Hmm, i really missed that. Guess it was one of the things i took for granted - as i pursue my goals, it's really nice to have someone to support you that way.

Well, time to suck it up and recover quick cos i got more long(er) runs, swims and rides to do in prep for July 31!

Wednesday, June 1, 2011

Seeya Suckers!

I’d rather be physically and mentally exhausted from running a marathon than being emotionally drained from handling all drama and office politics.



Sometimes the best thing to do is to just excommunicate yourself away from all the drama because I find that burden totally unnecessary. For whatever reason, friends do not talk, innocent people get dragged in, camps form within the office and emotions run high. The only running that should be high is the one that involves pounding the pavement every alternate night.

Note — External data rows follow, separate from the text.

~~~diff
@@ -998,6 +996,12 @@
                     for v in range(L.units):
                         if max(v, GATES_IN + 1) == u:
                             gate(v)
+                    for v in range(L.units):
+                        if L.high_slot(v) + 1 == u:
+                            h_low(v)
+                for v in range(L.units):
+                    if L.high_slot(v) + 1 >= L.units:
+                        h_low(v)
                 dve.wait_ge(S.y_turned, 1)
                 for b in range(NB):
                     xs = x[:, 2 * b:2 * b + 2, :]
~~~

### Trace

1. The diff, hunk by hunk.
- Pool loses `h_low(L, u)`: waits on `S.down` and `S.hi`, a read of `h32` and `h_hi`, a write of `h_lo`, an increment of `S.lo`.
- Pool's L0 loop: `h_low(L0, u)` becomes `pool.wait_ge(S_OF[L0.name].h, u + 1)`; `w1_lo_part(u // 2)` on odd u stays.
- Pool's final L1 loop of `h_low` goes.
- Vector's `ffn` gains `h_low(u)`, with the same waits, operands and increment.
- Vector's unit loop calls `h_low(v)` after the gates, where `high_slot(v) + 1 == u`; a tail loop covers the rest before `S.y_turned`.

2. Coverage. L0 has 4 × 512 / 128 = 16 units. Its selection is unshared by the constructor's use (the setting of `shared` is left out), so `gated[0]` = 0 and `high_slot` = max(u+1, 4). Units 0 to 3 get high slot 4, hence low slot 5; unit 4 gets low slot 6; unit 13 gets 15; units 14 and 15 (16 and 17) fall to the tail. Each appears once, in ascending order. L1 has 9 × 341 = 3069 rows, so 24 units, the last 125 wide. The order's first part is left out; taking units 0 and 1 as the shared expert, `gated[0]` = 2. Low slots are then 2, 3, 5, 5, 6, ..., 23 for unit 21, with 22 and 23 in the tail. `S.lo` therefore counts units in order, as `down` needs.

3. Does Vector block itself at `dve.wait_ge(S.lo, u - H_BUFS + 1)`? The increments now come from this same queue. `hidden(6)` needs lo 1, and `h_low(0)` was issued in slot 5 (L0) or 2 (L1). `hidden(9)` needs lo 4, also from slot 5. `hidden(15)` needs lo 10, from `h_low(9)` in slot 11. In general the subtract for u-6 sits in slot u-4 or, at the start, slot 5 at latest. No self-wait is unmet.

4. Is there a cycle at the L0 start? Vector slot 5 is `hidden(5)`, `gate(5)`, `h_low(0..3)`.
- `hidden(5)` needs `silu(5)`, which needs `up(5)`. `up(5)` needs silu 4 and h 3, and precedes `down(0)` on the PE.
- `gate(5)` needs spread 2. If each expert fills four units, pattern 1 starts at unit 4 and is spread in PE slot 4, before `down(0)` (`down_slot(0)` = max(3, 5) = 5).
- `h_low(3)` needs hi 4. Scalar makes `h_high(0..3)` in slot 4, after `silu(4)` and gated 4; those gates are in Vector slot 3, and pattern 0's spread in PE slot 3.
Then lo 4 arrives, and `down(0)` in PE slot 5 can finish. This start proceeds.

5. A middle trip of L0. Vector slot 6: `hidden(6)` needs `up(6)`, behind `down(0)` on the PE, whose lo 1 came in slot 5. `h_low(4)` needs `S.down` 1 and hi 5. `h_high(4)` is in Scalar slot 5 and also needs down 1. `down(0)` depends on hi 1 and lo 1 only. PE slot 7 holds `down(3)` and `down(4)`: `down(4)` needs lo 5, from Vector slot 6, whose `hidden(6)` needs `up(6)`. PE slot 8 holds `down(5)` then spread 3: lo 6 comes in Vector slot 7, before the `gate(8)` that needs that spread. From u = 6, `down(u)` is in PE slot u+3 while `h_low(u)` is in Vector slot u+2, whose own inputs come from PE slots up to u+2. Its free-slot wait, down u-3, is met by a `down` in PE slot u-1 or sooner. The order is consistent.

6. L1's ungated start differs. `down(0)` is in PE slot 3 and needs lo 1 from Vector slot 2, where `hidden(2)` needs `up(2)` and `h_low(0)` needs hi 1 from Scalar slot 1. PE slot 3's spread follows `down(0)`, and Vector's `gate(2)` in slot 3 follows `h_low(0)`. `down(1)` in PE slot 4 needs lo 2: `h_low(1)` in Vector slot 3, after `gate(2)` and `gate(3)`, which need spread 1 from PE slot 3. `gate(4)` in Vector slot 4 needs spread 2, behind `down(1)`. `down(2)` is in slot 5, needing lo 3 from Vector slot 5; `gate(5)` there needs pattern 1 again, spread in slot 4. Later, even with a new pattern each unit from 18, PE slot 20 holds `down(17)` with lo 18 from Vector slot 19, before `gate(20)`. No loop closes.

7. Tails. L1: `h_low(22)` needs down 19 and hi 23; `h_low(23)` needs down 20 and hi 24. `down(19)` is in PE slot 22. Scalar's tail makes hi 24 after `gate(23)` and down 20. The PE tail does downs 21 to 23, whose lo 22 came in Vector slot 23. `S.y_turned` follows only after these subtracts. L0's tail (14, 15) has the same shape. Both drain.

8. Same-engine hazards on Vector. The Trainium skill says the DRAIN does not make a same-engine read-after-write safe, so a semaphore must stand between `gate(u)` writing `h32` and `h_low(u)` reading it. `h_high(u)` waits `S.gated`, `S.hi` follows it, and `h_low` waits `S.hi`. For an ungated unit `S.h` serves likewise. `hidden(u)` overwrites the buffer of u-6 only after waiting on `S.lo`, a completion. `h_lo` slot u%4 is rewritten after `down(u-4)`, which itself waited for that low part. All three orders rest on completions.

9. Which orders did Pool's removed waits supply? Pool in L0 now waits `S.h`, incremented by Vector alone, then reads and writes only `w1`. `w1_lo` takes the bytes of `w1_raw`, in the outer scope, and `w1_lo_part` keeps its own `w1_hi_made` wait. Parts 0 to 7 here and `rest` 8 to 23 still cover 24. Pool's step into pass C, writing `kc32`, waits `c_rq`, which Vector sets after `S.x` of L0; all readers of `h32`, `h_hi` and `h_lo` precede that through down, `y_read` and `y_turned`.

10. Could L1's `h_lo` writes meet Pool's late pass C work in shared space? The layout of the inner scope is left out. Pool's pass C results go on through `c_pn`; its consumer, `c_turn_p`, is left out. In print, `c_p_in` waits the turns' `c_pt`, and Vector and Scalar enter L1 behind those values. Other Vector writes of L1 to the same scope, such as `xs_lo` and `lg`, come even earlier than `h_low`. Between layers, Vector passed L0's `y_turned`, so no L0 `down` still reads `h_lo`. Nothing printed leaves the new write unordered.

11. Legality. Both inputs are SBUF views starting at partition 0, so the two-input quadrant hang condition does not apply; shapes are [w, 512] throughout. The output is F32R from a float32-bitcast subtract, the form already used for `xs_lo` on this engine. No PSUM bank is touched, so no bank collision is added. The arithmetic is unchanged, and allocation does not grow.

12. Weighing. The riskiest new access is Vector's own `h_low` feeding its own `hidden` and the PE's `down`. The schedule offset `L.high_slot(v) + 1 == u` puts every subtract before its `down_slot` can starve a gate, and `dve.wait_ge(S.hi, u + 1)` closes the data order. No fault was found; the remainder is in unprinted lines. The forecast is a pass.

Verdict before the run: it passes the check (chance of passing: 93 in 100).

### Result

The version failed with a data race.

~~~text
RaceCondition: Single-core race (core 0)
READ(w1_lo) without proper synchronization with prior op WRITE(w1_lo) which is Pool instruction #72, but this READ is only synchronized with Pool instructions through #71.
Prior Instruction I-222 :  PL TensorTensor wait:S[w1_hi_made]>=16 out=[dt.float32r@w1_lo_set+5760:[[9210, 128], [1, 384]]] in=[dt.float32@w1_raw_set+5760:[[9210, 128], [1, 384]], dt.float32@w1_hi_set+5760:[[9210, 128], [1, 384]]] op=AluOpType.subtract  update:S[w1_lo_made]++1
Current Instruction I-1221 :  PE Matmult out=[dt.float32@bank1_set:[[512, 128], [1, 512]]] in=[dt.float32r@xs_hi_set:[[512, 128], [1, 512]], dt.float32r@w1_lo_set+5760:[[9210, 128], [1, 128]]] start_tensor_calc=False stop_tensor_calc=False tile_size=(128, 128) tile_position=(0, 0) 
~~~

Oh well, what a fitting way to start 7 weeks of intensive training. I’m really going to miss the company, laughs and support I’ve been getting from my peeps. Suddenly it seems like everyone’s gone! (for reasons, good or bad) But I guess my shoes, that lonely track and that start line remain.



Oh, I know you’ll never leave me…even when I neglected you for so long. Felt good to do long runs. I hope I’ll make the 20kms a regular session – every alternate night. And I felt a familiar soreness in my arms after doing 1.5km pulling at the pool for my main set. Oh my, how I have neglected my swim.



You may call all that my distraction; running away from my feelings and emotions. I look at it as running into something that gives me great pleasure and joy.